Many began to long for an acceptance rather than remaining the objects of contumely at the hands of respectable society. They were unwilling to humbly accept the role in which they were cast, and graciously recognize the truth that the friendship of the world is enmity with God, and that "the world knows us not even as it knew him not" — even he who died for our sins. Therefore the denomination known as the Disciples church resulted. Those constituting this group today regard themselves as being a denomination in the full and accepted meaning of its usage. They have much in common with the popular Protestant bodies, and even unbelieving Jews, and evince no kinship with the church of Jesus Christ at all. The separation between the two is absolute and complete — and it was effected by them bringing into the functions and worship that which they expressly defended as mere expedients, and sought to be justified wholly on the basis of judgment and opinion.

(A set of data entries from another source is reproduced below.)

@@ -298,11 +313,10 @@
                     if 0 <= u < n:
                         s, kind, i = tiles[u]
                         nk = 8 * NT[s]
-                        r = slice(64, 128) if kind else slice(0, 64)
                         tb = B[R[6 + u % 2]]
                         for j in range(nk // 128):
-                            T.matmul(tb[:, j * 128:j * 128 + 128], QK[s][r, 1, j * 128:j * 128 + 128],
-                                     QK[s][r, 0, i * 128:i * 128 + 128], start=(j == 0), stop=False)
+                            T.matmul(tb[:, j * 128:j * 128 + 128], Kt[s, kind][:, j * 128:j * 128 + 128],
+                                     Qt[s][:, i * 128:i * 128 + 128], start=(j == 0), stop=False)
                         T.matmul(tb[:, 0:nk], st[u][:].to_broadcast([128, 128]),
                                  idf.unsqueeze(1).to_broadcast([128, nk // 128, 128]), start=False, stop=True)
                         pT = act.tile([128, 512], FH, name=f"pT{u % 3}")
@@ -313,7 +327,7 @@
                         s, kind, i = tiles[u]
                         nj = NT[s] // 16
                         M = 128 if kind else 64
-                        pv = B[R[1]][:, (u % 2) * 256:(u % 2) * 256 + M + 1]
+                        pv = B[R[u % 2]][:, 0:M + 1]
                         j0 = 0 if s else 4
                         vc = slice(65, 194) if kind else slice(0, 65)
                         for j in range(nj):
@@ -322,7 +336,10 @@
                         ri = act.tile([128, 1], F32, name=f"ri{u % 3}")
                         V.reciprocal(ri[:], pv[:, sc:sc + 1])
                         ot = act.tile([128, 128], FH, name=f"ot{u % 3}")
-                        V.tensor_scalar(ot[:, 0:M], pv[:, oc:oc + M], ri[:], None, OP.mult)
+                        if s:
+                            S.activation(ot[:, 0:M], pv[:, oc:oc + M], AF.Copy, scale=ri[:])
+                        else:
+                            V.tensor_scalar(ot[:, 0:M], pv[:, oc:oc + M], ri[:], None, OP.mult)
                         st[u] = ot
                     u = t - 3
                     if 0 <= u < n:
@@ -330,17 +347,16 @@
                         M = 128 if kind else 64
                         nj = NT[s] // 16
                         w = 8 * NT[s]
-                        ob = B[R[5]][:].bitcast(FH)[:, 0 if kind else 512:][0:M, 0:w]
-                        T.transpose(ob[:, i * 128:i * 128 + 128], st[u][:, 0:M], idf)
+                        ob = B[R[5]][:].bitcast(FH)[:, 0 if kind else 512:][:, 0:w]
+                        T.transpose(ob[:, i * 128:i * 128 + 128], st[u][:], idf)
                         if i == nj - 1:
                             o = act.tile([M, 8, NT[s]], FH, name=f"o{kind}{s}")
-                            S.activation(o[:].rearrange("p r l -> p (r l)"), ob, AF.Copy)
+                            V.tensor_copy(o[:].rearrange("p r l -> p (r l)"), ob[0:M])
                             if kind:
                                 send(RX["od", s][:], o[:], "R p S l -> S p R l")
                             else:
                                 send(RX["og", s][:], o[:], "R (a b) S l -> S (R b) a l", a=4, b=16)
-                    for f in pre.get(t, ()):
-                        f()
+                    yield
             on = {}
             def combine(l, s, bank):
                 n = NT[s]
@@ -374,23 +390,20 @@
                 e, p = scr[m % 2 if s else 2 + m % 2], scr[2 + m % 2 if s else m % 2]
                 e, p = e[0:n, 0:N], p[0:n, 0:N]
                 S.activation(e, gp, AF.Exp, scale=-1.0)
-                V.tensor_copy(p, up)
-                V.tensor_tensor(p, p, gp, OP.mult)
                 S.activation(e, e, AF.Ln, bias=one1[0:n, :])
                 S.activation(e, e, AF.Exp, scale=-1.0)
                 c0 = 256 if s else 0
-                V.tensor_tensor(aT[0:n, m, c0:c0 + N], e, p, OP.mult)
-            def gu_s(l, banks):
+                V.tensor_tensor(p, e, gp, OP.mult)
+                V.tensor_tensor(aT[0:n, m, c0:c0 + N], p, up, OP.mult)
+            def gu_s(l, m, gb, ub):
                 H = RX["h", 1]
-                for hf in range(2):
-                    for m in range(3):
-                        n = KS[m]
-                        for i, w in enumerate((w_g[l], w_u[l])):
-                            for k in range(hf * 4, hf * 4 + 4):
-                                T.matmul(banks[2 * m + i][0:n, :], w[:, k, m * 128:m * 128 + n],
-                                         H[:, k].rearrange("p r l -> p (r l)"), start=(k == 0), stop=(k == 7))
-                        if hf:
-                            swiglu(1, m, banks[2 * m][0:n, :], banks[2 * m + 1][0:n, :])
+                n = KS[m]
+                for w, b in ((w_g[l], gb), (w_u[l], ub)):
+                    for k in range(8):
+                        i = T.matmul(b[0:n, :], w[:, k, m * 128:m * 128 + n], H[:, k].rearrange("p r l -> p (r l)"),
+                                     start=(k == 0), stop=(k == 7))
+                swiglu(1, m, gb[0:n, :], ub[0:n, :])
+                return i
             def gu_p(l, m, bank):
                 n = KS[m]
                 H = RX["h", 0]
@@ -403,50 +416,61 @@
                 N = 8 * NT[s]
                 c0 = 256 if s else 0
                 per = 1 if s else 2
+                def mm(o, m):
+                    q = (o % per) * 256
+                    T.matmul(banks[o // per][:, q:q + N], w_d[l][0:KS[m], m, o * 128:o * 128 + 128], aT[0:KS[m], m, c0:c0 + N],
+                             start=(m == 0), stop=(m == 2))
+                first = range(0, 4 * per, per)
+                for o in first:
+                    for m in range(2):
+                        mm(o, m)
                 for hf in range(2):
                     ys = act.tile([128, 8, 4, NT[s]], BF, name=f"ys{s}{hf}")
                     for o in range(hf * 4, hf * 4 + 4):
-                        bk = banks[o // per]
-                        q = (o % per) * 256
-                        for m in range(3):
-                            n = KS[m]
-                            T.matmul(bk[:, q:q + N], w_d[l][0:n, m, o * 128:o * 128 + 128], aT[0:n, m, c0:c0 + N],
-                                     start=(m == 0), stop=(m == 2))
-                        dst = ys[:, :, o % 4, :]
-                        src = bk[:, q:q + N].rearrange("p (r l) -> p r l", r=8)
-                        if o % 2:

A recurrence of this sad chapter of the church's history is being enacted in our day. Such developments are not wrought in a day, but are insidiously accomplished over a period of time. The period involved may be comparatively short, and in this instance manifestly so. But its inceptive period reaches farther back than we may be aware of, and the leaven was working before most of our generation realized its existence. If the changes being wrought had been foreseen from the beginning, success would have been turned into failure; conditioning through a gradual traditionalizing of the doctrine and practice of the church has been the strategy of success. Before the birth of a denomination can be effected there was first to be accomplished the emergence of a sect with its maturity there comes to be an apostasy which ultimately assumes its true character as a denomination among sister denominations.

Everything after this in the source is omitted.